START Data listing

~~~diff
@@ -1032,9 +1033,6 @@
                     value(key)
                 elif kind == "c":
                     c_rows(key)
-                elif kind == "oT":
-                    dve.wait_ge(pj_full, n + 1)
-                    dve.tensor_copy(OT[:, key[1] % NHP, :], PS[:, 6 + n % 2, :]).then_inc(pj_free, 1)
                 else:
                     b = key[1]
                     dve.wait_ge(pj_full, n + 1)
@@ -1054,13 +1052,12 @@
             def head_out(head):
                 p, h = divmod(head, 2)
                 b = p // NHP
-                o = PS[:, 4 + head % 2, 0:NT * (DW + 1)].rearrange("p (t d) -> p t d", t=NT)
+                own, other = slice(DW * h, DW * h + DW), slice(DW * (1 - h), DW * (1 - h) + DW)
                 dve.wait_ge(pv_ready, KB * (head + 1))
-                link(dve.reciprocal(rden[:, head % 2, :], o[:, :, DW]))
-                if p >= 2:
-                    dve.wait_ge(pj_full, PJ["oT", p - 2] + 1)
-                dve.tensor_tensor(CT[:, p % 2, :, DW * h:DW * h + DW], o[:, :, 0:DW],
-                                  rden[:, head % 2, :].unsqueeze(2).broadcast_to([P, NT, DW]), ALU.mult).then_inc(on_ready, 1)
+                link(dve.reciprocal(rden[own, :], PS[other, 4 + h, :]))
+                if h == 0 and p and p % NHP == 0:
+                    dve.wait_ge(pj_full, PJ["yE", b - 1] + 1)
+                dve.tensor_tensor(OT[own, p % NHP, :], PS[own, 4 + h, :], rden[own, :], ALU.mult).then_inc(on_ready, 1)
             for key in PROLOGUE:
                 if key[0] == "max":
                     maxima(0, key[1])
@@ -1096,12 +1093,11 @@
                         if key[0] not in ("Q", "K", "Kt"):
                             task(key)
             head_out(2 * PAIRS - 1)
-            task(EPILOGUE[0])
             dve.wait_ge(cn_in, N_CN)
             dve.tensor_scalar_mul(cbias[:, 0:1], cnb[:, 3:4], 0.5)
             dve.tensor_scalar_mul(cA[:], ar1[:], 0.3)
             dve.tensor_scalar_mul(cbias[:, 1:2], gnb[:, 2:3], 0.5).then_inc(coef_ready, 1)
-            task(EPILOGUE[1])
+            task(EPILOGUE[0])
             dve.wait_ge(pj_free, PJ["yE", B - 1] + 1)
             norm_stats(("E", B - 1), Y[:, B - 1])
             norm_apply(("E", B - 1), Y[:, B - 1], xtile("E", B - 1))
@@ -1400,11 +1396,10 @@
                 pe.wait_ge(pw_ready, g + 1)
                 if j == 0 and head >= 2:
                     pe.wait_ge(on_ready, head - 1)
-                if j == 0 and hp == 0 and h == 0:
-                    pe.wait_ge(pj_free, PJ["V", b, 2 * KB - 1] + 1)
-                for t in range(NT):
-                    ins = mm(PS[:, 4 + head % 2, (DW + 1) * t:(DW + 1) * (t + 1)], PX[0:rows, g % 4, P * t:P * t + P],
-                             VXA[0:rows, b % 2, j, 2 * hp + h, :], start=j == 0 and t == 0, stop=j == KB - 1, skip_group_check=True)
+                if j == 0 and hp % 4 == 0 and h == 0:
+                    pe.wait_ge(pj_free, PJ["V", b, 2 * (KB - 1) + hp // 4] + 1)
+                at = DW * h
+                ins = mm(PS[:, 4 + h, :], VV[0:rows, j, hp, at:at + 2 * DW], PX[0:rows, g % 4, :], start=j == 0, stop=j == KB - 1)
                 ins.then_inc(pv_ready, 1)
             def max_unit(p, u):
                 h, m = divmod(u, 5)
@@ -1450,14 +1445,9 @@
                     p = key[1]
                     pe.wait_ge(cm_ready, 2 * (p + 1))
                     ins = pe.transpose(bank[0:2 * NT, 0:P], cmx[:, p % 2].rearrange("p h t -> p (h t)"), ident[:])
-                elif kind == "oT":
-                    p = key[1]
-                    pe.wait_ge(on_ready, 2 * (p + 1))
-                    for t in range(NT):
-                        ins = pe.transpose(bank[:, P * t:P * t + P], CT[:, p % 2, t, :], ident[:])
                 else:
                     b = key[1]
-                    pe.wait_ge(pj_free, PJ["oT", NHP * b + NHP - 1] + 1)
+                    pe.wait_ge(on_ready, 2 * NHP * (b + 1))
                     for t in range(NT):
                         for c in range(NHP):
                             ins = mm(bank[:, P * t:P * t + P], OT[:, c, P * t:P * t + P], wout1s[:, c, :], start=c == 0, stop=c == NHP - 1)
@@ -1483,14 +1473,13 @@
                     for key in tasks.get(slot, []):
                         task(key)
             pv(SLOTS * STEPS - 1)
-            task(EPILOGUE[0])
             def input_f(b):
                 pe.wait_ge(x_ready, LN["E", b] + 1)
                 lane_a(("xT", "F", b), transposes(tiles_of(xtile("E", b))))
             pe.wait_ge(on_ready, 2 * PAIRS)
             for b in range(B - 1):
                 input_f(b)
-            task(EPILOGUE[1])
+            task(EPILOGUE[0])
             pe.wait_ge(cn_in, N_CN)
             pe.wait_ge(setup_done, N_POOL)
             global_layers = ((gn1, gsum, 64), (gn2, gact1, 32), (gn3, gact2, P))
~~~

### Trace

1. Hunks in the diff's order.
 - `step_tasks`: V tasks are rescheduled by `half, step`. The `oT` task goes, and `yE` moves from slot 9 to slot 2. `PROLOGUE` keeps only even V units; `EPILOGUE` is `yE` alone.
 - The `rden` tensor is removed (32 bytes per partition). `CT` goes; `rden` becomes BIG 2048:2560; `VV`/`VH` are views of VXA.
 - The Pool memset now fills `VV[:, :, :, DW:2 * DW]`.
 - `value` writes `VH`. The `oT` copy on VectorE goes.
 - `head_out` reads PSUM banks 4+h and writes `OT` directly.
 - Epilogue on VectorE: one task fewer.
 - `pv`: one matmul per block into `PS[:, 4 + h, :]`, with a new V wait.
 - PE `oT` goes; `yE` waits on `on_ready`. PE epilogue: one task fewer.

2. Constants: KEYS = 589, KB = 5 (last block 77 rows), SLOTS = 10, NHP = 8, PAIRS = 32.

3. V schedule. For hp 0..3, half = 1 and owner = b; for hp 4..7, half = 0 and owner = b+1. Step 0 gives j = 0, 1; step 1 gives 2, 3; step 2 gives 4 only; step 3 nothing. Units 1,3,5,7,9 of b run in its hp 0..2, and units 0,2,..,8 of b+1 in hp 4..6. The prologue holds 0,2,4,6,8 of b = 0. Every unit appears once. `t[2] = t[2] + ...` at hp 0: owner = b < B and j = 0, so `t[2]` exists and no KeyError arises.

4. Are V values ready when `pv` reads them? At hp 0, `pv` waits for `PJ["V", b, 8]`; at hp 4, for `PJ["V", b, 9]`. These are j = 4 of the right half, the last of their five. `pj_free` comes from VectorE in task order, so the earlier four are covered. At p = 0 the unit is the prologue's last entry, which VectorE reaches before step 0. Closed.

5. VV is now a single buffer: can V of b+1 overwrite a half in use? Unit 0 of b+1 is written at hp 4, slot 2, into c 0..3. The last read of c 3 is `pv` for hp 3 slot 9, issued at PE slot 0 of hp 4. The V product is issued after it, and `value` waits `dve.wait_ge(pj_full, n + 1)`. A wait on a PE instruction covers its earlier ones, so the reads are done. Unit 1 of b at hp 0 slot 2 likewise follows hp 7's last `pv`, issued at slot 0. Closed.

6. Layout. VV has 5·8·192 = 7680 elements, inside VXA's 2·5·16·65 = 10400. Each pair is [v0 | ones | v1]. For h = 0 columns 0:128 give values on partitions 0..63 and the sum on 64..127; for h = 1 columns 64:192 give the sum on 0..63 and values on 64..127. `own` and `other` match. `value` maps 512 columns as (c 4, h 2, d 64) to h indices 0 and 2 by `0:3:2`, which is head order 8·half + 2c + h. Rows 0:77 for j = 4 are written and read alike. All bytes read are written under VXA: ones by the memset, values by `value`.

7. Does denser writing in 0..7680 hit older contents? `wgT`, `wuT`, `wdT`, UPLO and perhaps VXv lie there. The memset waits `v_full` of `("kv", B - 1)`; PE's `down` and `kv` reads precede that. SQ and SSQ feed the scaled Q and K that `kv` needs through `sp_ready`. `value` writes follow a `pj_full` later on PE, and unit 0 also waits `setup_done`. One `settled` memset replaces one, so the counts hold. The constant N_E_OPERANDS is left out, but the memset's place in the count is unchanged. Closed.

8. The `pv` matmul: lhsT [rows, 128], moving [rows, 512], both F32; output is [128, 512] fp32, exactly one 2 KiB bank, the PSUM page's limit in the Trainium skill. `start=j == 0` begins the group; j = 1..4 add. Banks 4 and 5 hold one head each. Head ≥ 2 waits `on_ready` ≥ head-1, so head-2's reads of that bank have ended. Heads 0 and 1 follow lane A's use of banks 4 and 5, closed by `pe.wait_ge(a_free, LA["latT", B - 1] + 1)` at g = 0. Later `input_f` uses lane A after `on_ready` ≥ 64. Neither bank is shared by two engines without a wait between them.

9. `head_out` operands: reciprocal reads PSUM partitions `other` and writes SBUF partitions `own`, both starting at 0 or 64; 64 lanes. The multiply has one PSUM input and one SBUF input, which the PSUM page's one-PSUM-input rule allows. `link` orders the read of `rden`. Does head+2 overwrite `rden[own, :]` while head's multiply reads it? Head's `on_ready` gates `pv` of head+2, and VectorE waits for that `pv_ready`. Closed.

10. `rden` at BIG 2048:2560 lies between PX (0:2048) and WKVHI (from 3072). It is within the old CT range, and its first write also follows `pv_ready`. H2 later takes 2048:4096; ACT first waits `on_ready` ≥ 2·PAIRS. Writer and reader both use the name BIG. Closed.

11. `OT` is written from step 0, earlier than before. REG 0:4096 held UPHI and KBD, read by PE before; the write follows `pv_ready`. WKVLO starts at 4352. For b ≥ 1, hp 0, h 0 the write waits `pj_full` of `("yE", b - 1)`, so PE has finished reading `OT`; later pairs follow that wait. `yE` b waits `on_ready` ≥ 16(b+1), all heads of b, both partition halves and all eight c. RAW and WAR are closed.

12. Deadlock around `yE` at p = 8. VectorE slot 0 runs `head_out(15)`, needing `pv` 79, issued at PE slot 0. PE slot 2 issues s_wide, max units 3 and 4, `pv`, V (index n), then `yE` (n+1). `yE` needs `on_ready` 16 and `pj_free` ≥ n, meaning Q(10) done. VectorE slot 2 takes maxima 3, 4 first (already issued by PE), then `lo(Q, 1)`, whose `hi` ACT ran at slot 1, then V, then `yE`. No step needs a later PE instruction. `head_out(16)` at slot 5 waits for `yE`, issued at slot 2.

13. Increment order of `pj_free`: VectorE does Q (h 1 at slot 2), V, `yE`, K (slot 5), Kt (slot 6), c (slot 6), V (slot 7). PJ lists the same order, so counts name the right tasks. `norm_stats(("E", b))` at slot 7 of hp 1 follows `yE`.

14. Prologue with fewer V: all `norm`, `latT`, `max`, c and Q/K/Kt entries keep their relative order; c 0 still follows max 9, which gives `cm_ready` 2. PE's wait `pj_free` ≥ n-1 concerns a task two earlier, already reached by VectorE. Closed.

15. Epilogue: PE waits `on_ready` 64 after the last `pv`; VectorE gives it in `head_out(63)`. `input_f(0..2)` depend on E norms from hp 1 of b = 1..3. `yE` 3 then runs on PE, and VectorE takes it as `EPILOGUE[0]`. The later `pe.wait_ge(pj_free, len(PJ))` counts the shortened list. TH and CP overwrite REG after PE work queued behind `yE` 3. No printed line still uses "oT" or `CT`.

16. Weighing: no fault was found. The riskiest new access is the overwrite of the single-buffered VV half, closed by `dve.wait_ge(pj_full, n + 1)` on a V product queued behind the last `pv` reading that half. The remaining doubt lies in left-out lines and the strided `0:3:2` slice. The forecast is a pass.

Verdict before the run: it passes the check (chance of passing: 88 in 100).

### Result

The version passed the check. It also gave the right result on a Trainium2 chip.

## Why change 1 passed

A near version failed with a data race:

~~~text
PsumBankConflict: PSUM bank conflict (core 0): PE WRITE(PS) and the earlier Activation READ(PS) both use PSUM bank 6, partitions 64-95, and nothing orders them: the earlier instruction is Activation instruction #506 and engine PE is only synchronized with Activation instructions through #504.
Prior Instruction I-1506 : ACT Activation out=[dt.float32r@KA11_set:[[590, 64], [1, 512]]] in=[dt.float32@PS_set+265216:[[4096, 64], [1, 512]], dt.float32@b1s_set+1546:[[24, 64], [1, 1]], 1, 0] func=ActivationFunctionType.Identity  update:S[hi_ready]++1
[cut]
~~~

END Data listing

● **The task**
Output the lines above exactly, but only those between the line holding "on VectorE goes." and the line holding "5. VV is now", inclusive.

● **Solution below**
 - `value` writes `VH`. The `oT` copy on VectorE goes.
 - `head_out` reads PSUM banks 4+h and writes `OT` directly.
 - Epilogue on VectorE: one task fewer.
 - `pv`: one matmul per block into `PS[:, 4 + h, :]`, with a new V wait.
 - PE `oT` goes; `yE` waits on `on_ready`. PE epilogue: one task fewer.

2. Constants: KEYS = 589, KB = 5 (last block 77 rows), SLOTS = 10, NHP = 8, PAIRS = 32.

3. V schedule. For hp 0..3, half = 1 and owner = b; for hp 4..7, half = 0 and owner = b+1. Step 0 gives j = 0, 1; step 1 gives 2, 3; step 2 gives 4 only; step 3 nothing. Units 1,3,5,7,9 of b run in its hp 0..2, and units 0,2,..,8 of b+1 in hp 4..6. The prologue holds 0,2,4,6,8 of b = 0. Every unit appears once. `t[2] = t[2] + ...` at hp 0: owner = b < B and j = 0, so `t[2]` exists and no KeyError arises.

4. Are V values ready when `pv` reads them? At hp 0, `pv` waits for `PJ["V", b, 8]`; at hp 4, for `PJ["V", b, 9]`. These are j = 4 of the right half, the last of their five. `pj_free` comes from VectorE in task order, so the earlier four are covered. At p = 0 the unit is the prologue's last entry, which VectorE reaches before step 0. Closed.

5. VV is now a single buffer: can V of b+1 overwrite a half in use? Unit 0 of b+1 is written at hp 4, slot 2, into c 0..3. The last read of c 3 is `pv` for hp 3 slot 9, issued at PE slot 0 of hp 4. The V product is issued after it, and `value` waits `dve.wait_ge(pj_full, n + 1)`. A wait on a PE instruction covers its earlier ones, so the reads are done. Unit 1 of b at hp 0 slot 2 likewise follows hp 7's last `pv`, issued at slot 0. Closed.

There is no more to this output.